June 14, 2011
Posted by Joan V. Gallos
What are you reading this summer? The question is important for your leadership development. I suggest fiction. It’s a powerful and enjoyable pedagogy.
When we read fiction, author Annie Dillard reminds us, we slow life down: study it and our reactions to it.
Good fiction lets us view events from multiple perspectives – our own, the writer’s, and the various characters in the story – increasing our understanding of human diversity; the impact of time, culture, and experience; and the frames of reference we use to make sense of all that.
It offers a behind-the-scenes look into the complexities of organizational life. In today’s world, educators and authors do a disservice when they convey the illusion of simplicity or control with models and theories that portray the workplace as linear, rational, neat, and tidy. Human nature is complicated, and social processes like leadership and management are steeped in ambiguity, confusion, and choice. Good literature acknowledges that and plays out human nature in its fullness.

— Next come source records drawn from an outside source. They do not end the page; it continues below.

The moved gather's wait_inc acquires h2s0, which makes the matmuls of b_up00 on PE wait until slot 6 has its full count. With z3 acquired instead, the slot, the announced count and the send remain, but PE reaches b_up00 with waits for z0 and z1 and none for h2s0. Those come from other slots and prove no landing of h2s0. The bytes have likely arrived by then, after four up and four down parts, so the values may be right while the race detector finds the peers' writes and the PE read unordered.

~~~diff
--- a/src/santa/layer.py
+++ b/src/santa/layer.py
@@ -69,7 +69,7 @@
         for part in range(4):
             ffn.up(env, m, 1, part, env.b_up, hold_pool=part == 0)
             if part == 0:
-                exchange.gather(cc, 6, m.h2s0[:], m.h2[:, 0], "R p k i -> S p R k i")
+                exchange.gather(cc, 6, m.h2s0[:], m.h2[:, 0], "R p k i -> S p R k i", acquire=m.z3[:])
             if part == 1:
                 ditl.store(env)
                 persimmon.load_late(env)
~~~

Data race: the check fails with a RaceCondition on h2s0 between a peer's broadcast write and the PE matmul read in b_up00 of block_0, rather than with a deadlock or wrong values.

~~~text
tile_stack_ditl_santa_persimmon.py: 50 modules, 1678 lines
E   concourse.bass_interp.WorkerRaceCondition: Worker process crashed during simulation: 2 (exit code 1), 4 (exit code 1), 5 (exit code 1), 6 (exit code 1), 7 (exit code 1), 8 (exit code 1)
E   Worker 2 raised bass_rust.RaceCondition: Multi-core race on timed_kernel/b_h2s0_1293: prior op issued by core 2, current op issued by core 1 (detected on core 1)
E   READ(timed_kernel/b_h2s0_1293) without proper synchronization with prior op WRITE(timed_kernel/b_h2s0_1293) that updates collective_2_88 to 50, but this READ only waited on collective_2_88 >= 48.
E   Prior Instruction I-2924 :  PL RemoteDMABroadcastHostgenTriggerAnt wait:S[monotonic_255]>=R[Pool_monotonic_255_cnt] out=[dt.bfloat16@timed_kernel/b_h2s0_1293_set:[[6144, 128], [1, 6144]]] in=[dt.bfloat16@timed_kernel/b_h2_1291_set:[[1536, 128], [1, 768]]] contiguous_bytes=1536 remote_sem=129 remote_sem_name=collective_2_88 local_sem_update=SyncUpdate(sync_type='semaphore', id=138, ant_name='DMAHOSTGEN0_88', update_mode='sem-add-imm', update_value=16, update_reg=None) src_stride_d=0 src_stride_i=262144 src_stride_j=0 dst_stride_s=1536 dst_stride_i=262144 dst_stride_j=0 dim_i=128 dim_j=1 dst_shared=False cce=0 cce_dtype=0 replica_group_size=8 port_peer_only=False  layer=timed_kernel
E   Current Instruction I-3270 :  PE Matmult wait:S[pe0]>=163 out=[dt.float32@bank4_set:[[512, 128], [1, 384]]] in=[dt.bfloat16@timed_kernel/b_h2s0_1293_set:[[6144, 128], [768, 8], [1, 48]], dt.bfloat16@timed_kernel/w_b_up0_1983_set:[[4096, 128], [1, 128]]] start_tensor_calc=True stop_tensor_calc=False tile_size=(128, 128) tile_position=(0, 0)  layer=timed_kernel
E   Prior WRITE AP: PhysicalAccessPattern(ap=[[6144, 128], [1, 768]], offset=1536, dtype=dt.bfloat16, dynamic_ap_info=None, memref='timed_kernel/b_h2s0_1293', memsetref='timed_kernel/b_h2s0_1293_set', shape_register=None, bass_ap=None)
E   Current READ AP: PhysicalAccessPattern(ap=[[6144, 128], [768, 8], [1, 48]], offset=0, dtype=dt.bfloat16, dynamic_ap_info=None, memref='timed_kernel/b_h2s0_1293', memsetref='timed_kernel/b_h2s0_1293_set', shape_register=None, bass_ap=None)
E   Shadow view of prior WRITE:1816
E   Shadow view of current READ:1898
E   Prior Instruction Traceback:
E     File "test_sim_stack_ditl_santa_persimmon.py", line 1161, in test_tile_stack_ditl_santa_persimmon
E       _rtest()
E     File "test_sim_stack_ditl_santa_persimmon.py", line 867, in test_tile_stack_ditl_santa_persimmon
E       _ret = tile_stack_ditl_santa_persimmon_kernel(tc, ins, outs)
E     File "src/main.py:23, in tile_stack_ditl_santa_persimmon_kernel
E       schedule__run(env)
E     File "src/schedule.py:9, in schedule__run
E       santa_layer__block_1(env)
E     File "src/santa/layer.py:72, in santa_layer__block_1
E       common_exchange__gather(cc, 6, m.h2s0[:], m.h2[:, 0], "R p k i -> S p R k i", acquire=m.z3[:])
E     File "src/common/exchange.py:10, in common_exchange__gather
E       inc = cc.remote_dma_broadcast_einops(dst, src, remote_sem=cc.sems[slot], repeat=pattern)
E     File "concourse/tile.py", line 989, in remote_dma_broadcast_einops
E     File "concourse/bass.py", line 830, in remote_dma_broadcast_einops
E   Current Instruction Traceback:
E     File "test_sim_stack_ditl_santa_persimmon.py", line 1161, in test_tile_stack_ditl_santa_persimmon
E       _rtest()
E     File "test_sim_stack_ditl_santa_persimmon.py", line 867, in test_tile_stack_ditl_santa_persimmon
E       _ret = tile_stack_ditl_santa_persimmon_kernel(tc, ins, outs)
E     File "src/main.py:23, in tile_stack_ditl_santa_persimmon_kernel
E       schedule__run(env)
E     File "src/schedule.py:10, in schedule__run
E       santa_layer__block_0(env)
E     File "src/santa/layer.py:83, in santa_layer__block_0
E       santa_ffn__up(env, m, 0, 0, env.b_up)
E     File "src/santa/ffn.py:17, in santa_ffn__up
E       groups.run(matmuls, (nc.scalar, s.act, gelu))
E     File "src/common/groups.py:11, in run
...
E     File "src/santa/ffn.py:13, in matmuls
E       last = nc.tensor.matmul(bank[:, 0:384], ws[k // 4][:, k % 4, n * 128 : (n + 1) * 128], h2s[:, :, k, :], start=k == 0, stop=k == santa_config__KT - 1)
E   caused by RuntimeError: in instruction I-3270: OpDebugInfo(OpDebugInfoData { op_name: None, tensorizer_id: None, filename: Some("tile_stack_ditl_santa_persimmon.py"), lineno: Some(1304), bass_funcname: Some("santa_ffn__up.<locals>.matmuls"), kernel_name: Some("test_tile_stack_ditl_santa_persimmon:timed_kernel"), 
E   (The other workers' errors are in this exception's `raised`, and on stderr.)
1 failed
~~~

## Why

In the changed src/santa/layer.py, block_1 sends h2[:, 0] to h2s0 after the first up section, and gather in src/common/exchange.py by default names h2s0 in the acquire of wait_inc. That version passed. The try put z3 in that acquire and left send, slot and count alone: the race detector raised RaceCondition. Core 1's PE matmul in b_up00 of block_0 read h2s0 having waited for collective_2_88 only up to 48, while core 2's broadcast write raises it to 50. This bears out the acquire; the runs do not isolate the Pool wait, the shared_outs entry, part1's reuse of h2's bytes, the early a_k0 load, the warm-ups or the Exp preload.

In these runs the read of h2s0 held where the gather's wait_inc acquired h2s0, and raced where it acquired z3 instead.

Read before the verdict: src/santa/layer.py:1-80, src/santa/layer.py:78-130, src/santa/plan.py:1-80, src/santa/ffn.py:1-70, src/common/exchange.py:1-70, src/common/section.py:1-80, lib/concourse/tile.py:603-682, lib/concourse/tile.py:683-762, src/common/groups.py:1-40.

Internal struggles, confusion, ambiguity, and doubts of the soul are all par for the course. Leadership looks more like the gritty and human process that it is – and less glamorous and heroic – when seen through the difficult choices of compelling characters.
The health sciences have known this for a long time. They have a strong tradition of encouraging the use of literature – the reading and writing of it – for growth: the medical humanities are a well-established curricular tradition in medical education. Leadership education could borrow a page from their play book.
Harvard Professor of Medical Humanities and Psychiatry emeritus Robert Coles sees it like this: fiction and storytelling deepen the inner life of those who work at life’s harsh boundaries, offering insights into the role of learning and growth from disappointment and suffering, providing historical perspectives on the meaning of care and service, and more.
Reading fiction nurtures skills in observation, analysis, diagnosis, empathy, and self-reflection – capacities essential for good healthcare givers and for good leaders in any field.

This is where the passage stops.